*EXERCISE MATERIAL*
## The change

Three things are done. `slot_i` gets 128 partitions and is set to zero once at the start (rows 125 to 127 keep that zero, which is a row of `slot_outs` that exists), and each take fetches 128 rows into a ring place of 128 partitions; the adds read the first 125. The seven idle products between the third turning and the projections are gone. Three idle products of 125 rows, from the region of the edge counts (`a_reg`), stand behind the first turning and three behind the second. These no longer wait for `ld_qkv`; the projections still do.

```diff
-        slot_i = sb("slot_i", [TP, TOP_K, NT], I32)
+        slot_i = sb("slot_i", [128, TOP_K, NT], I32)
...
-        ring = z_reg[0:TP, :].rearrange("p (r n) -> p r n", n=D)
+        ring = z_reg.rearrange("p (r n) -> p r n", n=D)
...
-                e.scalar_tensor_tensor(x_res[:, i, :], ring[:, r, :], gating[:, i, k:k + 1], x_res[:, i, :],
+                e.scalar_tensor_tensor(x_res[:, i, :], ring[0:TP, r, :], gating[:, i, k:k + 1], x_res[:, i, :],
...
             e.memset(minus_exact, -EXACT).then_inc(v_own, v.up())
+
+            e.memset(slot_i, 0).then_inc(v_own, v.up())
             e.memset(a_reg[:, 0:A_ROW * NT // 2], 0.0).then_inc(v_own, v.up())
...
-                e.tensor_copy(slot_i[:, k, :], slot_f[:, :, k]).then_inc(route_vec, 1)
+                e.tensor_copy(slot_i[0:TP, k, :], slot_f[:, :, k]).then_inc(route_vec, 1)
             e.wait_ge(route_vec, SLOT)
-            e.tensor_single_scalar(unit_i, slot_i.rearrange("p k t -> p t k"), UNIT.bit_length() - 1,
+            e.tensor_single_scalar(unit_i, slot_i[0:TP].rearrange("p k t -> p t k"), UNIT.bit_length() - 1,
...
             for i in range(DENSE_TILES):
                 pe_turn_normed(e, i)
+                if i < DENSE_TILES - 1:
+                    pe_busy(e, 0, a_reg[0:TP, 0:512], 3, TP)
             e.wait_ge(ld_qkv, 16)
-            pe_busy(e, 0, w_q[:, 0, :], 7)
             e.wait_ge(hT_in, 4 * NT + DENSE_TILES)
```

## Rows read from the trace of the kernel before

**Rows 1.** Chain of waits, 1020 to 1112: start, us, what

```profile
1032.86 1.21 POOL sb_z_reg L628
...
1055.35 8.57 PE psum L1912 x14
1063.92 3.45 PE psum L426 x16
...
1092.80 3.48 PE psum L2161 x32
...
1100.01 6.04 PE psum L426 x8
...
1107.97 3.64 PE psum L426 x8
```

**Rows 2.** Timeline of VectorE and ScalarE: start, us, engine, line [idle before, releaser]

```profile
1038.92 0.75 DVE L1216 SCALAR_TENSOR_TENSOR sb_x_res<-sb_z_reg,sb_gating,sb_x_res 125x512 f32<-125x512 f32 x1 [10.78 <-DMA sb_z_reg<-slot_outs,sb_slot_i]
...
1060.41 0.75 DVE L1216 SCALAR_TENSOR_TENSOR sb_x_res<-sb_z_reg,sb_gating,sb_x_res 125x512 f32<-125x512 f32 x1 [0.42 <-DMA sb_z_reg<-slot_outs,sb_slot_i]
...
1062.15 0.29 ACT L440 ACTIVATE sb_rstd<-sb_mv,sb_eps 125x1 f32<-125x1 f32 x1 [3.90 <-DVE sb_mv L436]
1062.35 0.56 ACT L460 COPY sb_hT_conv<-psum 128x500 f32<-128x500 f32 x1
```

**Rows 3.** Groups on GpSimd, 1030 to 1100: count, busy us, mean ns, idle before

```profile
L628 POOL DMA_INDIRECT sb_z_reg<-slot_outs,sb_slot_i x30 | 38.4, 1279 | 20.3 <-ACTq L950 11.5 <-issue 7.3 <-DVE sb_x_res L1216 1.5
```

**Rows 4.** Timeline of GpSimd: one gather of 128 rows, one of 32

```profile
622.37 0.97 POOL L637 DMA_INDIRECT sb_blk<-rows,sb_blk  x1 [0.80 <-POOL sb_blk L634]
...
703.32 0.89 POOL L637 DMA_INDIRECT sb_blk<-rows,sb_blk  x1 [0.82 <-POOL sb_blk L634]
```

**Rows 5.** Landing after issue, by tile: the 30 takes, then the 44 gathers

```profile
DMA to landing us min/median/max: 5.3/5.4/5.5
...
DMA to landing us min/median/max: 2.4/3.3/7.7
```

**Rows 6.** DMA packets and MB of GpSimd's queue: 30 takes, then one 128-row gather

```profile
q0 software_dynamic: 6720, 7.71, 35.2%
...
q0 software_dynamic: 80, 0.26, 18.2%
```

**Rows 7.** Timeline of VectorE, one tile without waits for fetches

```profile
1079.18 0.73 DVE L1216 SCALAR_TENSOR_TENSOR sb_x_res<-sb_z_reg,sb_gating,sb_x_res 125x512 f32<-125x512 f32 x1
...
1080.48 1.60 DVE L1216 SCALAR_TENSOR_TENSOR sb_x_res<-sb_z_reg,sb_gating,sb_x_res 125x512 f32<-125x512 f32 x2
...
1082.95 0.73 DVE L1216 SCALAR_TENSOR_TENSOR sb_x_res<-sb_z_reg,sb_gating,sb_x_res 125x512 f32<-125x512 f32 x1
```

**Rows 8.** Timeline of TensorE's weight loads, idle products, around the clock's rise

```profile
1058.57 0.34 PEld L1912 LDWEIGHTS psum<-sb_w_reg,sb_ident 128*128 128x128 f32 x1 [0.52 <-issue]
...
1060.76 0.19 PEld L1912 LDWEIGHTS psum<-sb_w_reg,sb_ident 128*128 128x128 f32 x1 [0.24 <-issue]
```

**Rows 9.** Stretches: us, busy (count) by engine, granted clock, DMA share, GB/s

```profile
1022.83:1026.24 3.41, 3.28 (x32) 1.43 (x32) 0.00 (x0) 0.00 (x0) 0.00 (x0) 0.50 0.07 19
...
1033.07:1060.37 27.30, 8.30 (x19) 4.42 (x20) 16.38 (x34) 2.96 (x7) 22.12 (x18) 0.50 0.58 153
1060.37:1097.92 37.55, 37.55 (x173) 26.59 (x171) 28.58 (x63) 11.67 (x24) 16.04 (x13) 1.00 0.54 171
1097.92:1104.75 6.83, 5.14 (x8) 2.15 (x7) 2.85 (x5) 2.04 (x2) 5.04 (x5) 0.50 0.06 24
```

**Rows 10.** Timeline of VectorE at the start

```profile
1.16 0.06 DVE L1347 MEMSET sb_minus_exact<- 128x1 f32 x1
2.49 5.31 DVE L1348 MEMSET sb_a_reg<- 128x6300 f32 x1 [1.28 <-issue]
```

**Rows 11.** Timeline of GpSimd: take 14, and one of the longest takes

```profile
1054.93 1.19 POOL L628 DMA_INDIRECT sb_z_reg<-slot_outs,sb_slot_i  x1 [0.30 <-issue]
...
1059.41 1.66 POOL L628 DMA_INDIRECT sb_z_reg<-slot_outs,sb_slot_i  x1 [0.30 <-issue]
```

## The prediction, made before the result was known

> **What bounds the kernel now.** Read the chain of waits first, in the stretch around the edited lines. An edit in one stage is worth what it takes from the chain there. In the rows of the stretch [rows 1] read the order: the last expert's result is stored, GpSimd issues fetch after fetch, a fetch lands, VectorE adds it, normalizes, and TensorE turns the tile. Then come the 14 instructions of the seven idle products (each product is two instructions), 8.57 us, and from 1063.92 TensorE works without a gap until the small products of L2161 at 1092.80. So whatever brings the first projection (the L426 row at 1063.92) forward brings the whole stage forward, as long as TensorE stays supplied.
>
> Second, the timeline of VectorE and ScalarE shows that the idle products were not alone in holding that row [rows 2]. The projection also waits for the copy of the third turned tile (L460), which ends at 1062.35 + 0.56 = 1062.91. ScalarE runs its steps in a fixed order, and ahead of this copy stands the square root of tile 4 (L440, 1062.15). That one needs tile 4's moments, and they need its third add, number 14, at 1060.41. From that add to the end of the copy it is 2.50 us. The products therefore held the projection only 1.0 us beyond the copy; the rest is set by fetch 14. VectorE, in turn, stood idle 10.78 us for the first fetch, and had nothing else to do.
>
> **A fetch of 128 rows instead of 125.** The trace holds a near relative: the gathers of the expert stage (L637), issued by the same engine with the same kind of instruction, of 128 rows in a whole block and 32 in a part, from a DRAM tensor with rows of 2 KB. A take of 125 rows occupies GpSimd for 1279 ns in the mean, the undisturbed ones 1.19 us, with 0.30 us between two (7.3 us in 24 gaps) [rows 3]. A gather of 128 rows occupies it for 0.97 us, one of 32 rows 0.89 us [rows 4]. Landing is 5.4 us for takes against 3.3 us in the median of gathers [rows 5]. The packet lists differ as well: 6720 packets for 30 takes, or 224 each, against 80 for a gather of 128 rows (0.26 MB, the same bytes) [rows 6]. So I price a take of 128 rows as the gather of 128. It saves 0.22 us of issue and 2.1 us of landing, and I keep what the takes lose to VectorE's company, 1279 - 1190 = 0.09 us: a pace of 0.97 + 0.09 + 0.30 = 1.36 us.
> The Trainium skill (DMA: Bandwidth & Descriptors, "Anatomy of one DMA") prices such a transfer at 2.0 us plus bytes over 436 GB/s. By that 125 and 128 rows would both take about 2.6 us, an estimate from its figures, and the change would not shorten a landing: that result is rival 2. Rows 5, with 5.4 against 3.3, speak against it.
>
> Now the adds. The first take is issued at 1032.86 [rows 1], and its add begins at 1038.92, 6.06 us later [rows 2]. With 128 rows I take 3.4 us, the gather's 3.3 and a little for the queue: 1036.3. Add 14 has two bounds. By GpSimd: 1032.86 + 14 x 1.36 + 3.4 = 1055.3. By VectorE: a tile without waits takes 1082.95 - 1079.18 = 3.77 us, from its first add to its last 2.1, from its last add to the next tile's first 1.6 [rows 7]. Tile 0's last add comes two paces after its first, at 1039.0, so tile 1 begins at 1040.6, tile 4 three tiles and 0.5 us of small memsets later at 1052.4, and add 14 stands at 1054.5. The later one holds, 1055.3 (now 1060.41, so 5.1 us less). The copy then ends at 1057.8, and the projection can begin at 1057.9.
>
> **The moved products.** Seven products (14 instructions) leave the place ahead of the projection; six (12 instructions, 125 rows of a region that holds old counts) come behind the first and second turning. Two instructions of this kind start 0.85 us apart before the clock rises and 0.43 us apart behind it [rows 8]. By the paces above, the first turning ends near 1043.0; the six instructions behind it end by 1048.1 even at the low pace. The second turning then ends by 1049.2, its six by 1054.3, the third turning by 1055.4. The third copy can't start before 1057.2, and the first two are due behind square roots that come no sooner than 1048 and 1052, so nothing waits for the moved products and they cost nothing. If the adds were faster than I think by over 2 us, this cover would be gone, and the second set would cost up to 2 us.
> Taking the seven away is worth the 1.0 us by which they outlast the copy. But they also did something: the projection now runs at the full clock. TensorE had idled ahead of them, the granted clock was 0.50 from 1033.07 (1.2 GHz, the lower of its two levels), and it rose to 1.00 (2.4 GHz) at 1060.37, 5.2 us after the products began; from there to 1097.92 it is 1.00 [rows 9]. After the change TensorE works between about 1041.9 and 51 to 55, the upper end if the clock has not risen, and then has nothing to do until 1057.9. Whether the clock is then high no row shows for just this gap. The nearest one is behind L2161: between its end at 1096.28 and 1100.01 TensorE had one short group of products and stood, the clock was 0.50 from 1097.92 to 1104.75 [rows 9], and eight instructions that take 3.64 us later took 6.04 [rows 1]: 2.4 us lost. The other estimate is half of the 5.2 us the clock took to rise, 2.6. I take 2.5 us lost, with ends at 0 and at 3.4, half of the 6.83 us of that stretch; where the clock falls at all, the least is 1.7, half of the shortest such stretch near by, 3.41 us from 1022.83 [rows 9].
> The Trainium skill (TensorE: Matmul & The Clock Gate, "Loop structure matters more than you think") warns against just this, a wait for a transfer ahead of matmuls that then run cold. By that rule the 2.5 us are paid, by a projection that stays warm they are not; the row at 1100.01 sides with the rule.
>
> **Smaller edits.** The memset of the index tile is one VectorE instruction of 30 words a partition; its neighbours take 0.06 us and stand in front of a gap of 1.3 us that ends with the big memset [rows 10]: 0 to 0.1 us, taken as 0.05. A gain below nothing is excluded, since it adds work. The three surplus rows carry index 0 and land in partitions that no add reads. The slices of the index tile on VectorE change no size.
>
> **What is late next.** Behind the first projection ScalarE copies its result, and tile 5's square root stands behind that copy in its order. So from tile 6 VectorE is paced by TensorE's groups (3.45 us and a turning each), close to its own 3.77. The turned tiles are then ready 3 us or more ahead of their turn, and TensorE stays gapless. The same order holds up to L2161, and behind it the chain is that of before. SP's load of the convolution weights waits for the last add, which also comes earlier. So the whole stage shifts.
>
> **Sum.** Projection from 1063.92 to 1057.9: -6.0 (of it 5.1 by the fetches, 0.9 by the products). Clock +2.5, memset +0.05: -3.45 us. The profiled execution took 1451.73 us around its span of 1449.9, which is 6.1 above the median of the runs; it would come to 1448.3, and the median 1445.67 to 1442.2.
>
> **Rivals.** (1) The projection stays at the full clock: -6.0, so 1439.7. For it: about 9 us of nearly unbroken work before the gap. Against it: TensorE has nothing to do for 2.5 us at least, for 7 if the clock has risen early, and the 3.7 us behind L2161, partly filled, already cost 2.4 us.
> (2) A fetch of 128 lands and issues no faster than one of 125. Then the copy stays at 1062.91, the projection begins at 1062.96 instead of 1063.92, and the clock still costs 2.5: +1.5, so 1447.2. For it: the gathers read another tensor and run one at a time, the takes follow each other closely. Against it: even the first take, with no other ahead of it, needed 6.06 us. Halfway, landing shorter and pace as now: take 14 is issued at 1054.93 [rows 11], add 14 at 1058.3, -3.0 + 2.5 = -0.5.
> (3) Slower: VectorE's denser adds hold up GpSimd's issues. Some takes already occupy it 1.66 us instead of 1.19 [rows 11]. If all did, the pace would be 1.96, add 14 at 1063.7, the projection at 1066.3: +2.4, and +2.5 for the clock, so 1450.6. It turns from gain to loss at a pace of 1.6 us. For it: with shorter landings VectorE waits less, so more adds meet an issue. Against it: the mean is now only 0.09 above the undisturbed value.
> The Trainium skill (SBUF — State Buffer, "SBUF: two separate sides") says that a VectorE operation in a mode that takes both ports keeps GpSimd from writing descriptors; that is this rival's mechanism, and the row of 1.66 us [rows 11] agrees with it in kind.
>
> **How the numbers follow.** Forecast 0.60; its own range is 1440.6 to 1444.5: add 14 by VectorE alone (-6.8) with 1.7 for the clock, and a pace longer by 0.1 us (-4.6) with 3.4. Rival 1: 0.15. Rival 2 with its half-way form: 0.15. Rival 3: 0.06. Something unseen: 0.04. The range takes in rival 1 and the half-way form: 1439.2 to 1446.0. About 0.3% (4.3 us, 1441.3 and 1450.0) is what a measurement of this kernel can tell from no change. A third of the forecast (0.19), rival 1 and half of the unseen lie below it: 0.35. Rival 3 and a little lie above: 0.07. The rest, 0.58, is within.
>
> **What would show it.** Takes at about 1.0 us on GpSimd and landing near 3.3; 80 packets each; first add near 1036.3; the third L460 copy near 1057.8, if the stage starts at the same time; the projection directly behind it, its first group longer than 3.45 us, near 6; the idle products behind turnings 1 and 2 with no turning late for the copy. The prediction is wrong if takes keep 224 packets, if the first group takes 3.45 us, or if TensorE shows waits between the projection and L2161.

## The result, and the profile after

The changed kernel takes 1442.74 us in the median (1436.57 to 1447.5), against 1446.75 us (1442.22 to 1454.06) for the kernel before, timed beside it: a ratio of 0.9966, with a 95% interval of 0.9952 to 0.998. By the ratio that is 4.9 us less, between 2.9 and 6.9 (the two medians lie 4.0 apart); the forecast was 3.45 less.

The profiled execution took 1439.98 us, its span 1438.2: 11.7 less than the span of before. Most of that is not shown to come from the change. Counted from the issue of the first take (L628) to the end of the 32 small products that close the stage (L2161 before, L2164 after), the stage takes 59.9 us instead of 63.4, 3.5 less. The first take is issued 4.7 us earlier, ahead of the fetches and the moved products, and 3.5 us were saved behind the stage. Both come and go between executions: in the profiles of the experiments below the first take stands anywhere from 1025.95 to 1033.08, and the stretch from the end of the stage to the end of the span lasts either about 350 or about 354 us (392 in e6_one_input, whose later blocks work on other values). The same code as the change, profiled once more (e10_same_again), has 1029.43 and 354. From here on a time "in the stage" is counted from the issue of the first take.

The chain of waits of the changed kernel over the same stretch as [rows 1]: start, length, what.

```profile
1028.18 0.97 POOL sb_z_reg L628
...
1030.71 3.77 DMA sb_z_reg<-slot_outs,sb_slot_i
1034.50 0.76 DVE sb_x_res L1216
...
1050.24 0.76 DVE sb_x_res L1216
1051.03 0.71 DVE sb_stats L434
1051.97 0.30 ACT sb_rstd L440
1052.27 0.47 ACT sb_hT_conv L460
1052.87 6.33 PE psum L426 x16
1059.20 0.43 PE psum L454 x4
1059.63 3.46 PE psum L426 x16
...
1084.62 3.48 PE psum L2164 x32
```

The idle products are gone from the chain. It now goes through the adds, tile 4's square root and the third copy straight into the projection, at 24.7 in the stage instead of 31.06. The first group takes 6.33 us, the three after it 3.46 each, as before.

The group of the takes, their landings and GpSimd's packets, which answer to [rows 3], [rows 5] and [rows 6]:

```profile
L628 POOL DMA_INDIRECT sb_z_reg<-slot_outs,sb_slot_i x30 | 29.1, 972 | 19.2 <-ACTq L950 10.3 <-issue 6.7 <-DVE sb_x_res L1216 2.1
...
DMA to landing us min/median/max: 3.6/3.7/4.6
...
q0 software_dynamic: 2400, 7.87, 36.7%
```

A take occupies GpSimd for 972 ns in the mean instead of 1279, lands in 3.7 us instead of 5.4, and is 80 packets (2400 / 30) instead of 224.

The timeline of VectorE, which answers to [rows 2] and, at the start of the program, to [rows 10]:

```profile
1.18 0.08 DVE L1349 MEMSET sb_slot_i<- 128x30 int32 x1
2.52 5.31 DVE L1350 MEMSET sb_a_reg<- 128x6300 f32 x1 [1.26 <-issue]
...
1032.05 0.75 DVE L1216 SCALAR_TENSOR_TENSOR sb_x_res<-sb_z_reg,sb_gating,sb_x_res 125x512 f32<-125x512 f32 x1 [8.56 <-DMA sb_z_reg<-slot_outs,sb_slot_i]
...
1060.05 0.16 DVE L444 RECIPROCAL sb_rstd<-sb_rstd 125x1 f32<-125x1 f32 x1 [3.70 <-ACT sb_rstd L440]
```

*TASK DETAILS*
Select every line above that contains the word "ACTq", and copy it.

*REPLY*
L628 POOL DMA_INDIRECT sb_z_reg<-slot_outs,sb_slot_i x30 | 38.4, 1279 | 20.3 <-ACTq L950 11.5 <-issue 7.3 <-DVE sb_x_res L1216 1.5
L628 POOL DMA_INDIRECT sb_z_reg<-slot_outs,sb_slot_i x30 | 29.1, 972 | 19.2 <-ACTq L950 10.3 <-issue 6.7 <-DVE sb_x_res L1216 2.1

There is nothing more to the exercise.